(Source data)
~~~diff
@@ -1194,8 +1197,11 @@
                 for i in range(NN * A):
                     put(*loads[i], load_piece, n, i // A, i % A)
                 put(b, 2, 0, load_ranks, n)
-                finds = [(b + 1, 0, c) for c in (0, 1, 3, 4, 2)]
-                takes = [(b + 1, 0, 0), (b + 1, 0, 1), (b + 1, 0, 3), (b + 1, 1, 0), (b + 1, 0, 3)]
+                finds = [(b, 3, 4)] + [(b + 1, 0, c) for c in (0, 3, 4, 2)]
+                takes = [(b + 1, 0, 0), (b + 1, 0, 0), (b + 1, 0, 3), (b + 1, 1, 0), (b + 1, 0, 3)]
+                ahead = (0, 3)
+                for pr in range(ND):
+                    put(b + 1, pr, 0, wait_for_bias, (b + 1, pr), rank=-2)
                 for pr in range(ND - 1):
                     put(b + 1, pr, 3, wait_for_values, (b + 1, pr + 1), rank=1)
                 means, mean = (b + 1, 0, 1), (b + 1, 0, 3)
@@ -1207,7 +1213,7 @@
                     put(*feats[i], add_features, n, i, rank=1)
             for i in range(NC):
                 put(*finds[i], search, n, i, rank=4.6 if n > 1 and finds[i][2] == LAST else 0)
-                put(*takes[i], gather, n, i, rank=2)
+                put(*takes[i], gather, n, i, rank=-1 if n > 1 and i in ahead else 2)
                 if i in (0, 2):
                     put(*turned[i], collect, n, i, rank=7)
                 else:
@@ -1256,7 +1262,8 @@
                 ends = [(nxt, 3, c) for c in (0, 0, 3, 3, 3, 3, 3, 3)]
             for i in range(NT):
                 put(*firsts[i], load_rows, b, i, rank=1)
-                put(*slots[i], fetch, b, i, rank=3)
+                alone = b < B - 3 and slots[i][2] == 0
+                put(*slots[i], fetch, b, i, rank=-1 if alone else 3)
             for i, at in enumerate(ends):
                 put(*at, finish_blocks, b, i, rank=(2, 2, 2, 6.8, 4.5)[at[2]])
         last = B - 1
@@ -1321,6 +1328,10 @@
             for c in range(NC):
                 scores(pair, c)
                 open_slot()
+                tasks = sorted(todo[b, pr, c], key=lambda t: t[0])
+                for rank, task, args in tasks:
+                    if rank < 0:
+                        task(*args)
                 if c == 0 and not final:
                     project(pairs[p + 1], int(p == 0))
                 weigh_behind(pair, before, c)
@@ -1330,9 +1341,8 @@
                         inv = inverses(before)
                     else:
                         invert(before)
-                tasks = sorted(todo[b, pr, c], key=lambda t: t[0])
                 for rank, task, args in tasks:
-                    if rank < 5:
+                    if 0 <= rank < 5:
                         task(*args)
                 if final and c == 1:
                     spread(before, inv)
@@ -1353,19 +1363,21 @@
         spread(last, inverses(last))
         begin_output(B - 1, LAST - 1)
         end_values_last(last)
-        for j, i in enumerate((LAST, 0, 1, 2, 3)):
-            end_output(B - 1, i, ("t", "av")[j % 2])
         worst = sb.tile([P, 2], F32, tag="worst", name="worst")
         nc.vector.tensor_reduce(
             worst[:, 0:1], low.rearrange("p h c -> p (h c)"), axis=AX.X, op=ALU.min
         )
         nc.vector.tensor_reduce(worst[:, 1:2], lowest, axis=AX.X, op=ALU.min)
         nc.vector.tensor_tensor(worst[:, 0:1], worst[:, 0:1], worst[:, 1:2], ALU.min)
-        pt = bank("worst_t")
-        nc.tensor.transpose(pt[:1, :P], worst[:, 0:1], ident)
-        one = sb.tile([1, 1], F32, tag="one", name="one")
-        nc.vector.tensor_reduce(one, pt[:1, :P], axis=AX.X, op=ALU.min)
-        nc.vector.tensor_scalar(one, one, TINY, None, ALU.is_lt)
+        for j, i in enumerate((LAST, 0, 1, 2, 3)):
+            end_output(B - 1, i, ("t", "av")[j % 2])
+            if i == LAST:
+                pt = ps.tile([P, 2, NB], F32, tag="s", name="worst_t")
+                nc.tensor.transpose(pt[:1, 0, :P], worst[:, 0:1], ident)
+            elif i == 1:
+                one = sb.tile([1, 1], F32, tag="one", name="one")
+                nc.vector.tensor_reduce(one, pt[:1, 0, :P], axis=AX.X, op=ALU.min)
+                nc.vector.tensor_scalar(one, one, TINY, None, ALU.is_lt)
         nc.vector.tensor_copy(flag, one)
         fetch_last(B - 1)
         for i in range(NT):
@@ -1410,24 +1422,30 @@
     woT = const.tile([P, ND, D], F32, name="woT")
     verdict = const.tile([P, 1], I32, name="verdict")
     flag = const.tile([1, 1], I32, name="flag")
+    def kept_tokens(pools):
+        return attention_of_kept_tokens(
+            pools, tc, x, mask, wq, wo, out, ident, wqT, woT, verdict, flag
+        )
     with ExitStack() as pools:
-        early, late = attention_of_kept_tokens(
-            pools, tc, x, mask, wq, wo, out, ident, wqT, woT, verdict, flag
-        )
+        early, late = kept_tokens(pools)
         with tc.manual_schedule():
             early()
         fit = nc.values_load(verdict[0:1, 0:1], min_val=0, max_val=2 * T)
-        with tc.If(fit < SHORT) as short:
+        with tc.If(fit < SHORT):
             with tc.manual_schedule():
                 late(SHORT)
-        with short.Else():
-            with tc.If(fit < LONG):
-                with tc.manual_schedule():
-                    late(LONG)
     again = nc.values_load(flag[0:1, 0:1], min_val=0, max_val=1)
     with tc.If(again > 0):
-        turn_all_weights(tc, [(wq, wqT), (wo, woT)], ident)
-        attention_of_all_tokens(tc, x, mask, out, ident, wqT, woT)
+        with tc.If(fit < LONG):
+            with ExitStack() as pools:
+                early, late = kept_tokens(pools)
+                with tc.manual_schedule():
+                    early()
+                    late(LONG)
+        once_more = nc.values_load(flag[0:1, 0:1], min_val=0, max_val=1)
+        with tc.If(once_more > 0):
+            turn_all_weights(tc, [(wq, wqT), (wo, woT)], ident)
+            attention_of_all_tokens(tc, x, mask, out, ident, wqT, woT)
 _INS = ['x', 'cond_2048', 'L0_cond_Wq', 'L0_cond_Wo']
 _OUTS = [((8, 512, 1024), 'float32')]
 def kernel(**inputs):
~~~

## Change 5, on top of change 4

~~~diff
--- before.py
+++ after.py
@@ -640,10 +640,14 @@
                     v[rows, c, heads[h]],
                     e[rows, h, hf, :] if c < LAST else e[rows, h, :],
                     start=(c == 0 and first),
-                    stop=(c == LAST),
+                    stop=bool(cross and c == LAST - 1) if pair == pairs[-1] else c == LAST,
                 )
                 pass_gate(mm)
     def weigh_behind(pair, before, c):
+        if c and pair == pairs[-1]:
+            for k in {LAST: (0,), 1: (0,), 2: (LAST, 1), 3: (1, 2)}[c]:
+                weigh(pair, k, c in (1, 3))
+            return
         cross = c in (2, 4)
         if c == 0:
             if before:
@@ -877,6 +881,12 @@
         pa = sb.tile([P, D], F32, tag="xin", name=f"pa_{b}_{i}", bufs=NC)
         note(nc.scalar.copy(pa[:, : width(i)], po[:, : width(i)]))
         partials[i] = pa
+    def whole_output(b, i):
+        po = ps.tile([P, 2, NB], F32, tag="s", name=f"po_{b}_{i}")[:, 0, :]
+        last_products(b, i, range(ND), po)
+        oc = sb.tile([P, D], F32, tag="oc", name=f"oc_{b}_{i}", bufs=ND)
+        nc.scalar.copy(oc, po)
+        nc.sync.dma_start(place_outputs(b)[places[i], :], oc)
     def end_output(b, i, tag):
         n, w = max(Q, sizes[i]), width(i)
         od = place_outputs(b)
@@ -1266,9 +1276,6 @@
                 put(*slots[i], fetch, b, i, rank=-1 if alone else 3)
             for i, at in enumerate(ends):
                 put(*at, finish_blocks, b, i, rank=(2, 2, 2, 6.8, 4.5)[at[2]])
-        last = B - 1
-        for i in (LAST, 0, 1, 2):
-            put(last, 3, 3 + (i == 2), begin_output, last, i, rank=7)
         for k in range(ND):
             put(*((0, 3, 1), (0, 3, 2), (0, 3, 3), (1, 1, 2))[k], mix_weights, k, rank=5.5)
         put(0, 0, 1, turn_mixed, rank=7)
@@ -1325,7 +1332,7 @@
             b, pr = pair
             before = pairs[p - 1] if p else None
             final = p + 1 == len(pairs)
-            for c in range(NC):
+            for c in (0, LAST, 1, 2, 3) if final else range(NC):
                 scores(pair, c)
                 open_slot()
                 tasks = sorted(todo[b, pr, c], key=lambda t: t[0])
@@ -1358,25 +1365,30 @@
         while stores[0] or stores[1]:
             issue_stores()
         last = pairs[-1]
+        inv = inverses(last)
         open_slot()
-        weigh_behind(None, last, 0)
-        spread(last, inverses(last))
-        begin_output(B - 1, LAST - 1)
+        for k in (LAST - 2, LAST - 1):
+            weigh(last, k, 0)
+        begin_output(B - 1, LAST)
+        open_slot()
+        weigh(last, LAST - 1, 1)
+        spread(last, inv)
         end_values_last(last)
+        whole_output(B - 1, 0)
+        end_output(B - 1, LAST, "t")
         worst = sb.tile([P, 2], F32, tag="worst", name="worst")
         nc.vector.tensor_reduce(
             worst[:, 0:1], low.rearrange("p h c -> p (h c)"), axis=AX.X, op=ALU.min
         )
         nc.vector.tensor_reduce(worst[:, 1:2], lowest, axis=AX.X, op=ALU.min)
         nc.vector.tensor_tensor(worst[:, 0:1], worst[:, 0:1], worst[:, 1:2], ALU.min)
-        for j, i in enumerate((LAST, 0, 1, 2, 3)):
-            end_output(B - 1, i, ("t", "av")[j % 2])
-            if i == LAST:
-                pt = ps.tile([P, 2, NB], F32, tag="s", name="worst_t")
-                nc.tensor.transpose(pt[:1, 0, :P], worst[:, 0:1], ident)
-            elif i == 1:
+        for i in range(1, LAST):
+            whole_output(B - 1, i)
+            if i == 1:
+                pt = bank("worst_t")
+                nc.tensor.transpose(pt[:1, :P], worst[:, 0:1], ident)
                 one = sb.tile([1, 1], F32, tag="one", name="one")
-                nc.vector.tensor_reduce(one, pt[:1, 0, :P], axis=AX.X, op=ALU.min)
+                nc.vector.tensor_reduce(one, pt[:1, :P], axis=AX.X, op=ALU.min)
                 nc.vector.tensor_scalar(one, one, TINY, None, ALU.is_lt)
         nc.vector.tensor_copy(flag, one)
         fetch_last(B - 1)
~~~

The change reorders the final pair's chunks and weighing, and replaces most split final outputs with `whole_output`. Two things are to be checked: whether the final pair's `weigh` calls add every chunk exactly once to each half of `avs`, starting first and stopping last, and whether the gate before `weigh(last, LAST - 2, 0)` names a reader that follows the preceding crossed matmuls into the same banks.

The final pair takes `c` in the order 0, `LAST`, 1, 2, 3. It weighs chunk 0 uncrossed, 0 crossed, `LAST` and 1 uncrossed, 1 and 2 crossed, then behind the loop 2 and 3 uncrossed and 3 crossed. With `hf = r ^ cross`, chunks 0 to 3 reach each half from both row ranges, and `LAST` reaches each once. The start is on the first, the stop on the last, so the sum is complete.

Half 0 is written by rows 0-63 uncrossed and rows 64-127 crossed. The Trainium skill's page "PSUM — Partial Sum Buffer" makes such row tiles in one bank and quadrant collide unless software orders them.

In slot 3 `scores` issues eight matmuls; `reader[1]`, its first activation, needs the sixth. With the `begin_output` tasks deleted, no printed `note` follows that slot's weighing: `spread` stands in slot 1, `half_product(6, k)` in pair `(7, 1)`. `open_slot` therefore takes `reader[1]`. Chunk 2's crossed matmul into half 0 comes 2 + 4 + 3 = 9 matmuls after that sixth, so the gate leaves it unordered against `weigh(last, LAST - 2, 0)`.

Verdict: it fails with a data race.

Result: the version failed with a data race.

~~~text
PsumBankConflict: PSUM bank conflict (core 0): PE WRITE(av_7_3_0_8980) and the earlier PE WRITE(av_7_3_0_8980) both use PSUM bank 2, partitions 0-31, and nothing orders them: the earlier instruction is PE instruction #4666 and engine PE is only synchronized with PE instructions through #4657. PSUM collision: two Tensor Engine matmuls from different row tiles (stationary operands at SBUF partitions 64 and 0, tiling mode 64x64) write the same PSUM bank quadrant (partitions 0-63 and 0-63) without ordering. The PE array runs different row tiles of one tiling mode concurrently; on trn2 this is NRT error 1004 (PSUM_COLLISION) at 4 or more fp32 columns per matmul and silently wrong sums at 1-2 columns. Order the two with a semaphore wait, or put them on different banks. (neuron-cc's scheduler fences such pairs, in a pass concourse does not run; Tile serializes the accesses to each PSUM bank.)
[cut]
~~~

**Activity**
Look above for the line with "stop=bool(cross and c" and the line with "if c and pair"; transcribe both and all lines in between, exactly, and nothing else.

**Task response**
+                    stop=bool(cross and c == LAST - 1) if pair == pairs[-1] else c == LAST,
                 )
                 pass_gate(mm)
     def weigh_behind(pair, before, c):
+        if c and pair == pairs[-1]:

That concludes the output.